As Lenin said, the eternal question is always "Who, whom?" And when it comes to understanding America's current immigration policy, the old mass-murderer sure had it right. It's time to point fingers.

More immigrants are admitted under the "family-reunification" policy than for any other reason. Unfortunately, the impact of the family-reunification quota, especially the harm it's done to African-Americans, is shrouded by the American phobia about thinking honestly about race. This purportedly idealistic smokescreen is actually concocted by the clever in order to wage class war on the clueless. Maybe not intentionally, but isn't it funny how people tend to come up with ideals that are in their interests?

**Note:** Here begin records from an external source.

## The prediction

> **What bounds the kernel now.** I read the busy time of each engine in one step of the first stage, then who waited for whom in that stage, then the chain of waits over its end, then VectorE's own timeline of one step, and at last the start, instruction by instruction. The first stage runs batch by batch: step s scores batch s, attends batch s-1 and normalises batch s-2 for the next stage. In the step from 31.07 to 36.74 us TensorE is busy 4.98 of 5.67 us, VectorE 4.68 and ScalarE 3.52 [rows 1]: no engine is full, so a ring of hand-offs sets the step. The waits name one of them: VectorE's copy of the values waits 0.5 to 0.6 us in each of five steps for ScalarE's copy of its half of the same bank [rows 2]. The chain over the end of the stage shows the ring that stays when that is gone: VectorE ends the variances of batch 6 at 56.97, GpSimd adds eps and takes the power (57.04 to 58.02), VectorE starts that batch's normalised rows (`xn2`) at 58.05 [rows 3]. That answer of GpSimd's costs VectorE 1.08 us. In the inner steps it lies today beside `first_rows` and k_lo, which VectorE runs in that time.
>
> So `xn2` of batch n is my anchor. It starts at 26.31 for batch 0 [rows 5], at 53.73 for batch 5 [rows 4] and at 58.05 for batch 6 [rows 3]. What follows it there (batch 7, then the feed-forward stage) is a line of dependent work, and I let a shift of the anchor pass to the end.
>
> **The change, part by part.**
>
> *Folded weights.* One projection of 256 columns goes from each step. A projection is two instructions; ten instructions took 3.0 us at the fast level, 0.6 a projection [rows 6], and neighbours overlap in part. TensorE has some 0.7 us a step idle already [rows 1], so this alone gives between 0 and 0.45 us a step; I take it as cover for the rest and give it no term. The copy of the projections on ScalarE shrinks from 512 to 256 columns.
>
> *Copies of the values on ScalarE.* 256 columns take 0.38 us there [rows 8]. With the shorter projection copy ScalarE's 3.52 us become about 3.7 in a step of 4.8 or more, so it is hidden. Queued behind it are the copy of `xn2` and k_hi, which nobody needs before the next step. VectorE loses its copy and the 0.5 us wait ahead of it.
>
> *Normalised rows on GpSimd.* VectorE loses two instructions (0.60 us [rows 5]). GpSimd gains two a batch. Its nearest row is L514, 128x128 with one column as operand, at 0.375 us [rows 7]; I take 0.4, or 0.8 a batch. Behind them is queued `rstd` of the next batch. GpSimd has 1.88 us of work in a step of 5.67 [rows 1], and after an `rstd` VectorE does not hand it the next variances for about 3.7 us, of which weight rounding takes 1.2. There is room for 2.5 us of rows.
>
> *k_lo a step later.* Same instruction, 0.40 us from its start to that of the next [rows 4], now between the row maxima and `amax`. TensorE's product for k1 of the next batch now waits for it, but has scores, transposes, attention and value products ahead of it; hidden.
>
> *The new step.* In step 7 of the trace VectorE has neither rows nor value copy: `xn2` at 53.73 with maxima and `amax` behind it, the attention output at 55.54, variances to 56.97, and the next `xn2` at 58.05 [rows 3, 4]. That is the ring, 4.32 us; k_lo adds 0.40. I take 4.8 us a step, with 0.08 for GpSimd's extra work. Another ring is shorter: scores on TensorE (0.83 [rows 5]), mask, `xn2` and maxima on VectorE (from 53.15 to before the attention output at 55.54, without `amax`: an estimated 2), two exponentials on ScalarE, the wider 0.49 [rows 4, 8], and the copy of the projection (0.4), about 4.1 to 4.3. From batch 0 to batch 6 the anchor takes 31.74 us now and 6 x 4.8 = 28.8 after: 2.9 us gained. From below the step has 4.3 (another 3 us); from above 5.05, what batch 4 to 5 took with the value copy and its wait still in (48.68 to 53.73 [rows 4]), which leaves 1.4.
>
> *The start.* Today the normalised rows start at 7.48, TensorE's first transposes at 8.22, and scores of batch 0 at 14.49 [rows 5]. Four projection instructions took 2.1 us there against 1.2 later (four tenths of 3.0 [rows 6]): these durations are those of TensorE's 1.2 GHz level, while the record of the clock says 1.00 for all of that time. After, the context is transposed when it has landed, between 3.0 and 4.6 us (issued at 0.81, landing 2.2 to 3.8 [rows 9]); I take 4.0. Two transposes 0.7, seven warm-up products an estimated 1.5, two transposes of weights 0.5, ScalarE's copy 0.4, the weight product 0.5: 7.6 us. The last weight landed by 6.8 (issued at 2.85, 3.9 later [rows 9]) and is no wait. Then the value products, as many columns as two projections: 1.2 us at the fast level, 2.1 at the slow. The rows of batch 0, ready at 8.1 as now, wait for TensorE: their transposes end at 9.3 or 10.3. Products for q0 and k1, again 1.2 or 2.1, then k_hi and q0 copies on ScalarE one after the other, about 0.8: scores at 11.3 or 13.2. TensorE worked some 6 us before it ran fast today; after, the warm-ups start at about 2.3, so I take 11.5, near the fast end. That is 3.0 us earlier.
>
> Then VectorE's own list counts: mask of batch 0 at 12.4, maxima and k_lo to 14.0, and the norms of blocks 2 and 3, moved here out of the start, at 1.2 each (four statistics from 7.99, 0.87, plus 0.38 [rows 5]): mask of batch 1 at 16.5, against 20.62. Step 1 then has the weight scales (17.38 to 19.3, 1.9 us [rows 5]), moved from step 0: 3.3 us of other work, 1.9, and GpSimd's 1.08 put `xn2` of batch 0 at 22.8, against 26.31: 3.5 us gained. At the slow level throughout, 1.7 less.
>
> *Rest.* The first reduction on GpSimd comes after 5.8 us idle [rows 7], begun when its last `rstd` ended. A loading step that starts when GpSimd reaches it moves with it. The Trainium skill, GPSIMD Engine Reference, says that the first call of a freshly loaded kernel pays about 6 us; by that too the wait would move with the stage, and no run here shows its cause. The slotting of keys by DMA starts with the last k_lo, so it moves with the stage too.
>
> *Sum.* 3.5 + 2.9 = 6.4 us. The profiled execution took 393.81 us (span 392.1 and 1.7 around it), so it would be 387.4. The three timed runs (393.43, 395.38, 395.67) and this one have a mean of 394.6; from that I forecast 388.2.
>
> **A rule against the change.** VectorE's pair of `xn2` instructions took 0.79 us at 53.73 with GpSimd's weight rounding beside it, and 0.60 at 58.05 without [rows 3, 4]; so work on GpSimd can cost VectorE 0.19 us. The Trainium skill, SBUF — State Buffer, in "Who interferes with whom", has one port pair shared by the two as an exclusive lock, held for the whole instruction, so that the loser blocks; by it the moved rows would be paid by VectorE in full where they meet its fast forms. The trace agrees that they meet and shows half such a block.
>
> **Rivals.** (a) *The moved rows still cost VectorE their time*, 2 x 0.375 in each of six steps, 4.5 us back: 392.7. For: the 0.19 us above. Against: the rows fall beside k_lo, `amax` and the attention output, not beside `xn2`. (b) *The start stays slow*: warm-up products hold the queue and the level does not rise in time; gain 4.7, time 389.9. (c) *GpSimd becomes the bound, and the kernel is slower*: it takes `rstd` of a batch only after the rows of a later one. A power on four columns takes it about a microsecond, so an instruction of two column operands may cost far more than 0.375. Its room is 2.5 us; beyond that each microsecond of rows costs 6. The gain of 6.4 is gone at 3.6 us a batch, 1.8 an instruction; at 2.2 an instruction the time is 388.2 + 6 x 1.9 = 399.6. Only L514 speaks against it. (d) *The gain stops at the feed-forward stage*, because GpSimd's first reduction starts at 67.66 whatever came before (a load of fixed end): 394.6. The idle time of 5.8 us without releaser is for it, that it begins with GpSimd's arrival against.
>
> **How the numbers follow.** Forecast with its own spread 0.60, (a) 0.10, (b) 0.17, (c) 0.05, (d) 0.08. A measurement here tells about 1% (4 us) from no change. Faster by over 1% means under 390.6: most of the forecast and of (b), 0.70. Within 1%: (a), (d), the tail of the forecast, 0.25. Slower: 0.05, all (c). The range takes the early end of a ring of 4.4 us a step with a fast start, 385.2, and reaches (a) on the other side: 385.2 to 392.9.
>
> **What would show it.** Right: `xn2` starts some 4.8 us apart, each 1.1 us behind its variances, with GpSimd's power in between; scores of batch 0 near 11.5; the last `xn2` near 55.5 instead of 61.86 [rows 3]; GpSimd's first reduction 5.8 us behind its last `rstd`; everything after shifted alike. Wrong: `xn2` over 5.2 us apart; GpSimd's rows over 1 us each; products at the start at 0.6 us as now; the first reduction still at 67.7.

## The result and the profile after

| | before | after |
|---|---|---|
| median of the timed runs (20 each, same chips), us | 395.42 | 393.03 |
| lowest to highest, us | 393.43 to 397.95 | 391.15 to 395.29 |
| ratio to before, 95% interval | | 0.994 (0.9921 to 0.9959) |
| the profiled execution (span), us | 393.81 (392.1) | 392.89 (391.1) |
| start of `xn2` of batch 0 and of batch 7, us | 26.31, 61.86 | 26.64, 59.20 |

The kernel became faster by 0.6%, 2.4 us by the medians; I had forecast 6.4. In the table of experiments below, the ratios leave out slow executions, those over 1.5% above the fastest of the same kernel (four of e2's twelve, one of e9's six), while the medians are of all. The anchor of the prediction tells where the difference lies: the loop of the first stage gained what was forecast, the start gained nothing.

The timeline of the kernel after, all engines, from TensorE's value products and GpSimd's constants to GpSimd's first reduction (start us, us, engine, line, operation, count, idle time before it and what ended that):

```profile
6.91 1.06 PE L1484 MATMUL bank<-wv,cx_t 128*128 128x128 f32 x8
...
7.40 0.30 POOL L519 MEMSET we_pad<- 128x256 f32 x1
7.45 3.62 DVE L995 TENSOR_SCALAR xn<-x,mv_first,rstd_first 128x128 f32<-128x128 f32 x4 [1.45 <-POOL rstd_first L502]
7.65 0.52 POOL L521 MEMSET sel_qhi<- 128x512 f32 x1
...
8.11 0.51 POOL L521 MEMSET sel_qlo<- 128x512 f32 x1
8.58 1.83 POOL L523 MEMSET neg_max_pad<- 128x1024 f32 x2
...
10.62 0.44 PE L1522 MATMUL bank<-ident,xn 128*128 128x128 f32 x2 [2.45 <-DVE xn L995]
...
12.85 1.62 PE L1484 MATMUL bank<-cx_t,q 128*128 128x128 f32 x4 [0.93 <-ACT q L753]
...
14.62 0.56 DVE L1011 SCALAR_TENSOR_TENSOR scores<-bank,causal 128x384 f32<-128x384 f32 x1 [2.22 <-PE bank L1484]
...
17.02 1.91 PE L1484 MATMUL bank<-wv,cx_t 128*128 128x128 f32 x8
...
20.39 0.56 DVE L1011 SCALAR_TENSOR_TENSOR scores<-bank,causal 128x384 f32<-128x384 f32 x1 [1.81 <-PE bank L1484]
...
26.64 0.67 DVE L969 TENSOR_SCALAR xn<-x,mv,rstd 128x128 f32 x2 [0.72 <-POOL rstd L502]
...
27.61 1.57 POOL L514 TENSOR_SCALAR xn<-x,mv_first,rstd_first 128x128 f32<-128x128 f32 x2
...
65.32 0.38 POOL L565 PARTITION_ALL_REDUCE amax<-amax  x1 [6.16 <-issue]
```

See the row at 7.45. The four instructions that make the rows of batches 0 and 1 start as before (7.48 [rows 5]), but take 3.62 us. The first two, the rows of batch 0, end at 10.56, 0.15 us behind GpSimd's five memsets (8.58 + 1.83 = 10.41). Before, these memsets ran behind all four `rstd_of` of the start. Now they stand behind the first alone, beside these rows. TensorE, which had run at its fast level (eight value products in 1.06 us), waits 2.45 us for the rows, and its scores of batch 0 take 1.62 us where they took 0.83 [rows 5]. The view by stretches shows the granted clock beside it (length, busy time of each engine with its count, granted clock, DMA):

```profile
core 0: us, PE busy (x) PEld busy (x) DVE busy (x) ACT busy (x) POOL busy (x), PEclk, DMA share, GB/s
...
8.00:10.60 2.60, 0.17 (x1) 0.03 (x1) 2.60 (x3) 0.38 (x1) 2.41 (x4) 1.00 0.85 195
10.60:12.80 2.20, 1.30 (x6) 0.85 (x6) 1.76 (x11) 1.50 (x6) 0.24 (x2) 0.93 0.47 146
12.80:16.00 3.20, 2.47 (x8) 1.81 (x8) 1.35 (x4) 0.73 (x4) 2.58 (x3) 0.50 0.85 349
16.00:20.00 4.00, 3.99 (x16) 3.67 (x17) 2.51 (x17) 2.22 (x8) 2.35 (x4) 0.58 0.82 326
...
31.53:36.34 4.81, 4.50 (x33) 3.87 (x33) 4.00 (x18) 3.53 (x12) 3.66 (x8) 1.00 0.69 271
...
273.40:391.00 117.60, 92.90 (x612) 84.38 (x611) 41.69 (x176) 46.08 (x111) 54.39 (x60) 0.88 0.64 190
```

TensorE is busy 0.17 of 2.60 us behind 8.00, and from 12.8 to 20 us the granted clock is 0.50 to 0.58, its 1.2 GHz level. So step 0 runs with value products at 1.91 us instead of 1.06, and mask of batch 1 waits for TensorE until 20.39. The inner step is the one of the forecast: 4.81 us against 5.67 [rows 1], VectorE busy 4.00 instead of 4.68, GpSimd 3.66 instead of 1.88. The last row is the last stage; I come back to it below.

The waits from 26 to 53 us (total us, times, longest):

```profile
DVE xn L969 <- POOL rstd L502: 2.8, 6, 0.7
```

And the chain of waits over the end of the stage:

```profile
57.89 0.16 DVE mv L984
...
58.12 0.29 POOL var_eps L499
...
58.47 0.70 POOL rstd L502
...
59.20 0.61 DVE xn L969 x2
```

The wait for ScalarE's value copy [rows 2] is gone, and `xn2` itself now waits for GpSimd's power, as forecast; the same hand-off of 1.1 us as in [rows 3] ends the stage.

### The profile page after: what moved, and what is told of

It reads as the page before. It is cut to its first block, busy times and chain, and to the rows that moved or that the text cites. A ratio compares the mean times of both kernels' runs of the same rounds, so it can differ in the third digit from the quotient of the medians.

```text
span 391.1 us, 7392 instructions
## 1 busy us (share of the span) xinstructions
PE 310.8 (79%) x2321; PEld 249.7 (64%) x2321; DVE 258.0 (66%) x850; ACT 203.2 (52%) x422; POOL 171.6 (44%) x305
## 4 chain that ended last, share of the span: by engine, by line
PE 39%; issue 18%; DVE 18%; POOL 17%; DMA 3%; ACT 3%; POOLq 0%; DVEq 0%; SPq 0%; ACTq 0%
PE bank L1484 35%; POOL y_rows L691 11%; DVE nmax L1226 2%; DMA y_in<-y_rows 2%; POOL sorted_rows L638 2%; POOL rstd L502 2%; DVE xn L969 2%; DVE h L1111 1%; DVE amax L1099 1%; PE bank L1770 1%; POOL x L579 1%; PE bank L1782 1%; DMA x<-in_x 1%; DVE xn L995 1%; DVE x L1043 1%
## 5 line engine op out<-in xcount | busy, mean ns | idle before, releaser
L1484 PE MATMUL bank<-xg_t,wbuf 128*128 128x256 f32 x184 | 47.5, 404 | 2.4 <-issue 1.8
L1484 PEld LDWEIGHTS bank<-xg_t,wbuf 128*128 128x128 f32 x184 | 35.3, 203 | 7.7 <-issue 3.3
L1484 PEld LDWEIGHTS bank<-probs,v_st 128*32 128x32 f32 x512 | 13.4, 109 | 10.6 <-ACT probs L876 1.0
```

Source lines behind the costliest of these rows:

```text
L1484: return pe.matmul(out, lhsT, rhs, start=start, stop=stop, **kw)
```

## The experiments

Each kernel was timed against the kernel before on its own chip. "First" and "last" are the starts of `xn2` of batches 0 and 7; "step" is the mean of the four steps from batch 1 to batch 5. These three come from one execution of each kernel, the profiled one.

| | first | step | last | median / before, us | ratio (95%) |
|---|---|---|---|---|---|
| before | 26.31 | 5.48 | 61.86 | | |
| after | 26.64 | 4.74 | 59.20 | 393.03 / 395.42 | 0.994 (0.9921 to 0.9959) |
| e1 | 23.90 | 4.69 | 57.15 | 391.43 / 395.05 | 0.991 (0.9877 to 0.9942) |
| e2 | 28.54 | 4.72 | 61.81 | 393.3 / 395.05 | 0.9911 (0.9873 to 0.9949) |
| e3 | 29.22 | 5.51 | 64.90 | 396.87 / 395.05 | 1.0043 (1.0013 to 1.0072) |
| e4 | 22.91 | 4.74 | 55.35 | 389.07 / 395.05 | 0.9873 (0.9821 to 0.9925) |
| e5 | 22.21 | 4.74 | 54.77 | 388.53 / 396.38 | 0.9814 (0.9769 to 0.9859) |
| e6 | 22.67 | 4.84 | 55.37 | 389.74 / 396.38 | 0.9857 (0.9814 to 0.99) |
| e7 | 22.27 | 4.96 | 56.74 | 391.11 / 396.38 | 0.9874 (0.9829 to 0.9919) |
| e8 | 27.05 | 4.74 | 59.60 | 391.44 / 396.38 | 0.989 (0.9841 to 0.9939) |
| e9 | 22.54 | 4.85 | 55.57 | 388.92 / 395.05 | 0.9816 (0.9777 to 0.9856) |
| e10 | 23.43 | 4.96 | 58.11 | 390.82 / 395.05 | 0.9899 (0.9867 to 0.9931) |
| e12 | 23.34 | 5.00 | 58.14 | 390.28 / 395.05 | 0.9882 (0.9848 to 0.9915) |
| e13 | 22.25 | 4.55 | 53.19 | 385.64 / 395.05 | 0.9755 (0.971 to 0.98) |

Serious discussions of immigration reform have been off the table for years in America precisely because the current immigration policies provide America's verbal elite with a new, improved servant class at no cost to themselves in terms of greater competition. Mexicans may be flooding into the U.S., but they are not taking jobs away from American lawyers, media people, politicians, business executives and the like. The Mexicans with the verbal skills to do these jobs stay home in Mexico speaking Spanish. Instead, small, brown, diligent, and submissive immigrants have displaced large, black, unmotivated, and surly native Americans as our auto mechanics, waiters, gardeners, cleaning ladies, child-minders, and the like. We consumers of these services get better workers for less money.

The African-American elites go along with this scheme. They sell out the black working class on immigration because more immigrants means more pressure for identity politics and multiculturalism (i.e., quotas, jobs as diversity sensitivity consultants, ethnic pride educators, etc.), which means more easy money for the black verbal elite.

There are two prominent intellectual positions on immigration: The extremely unpopular one is that ethnicity matters, and that immigration policy should not be used to change the current ethnic makeup of America. The much more popular view, which dominates both the liberal and conservative media establishments (e.g., the Wall Street Journal editorial page), argues that high immigration is good for the country, and we should be color-blind in our immigration policy, because America is a "proposition" nation (e.g., "All men are created equal", etc.) rather than a nation of blood and soil.

The first view appears to be a political nonstarter, because of the nonstop indoctrination of whites against them personally feeling any ethnocentrism.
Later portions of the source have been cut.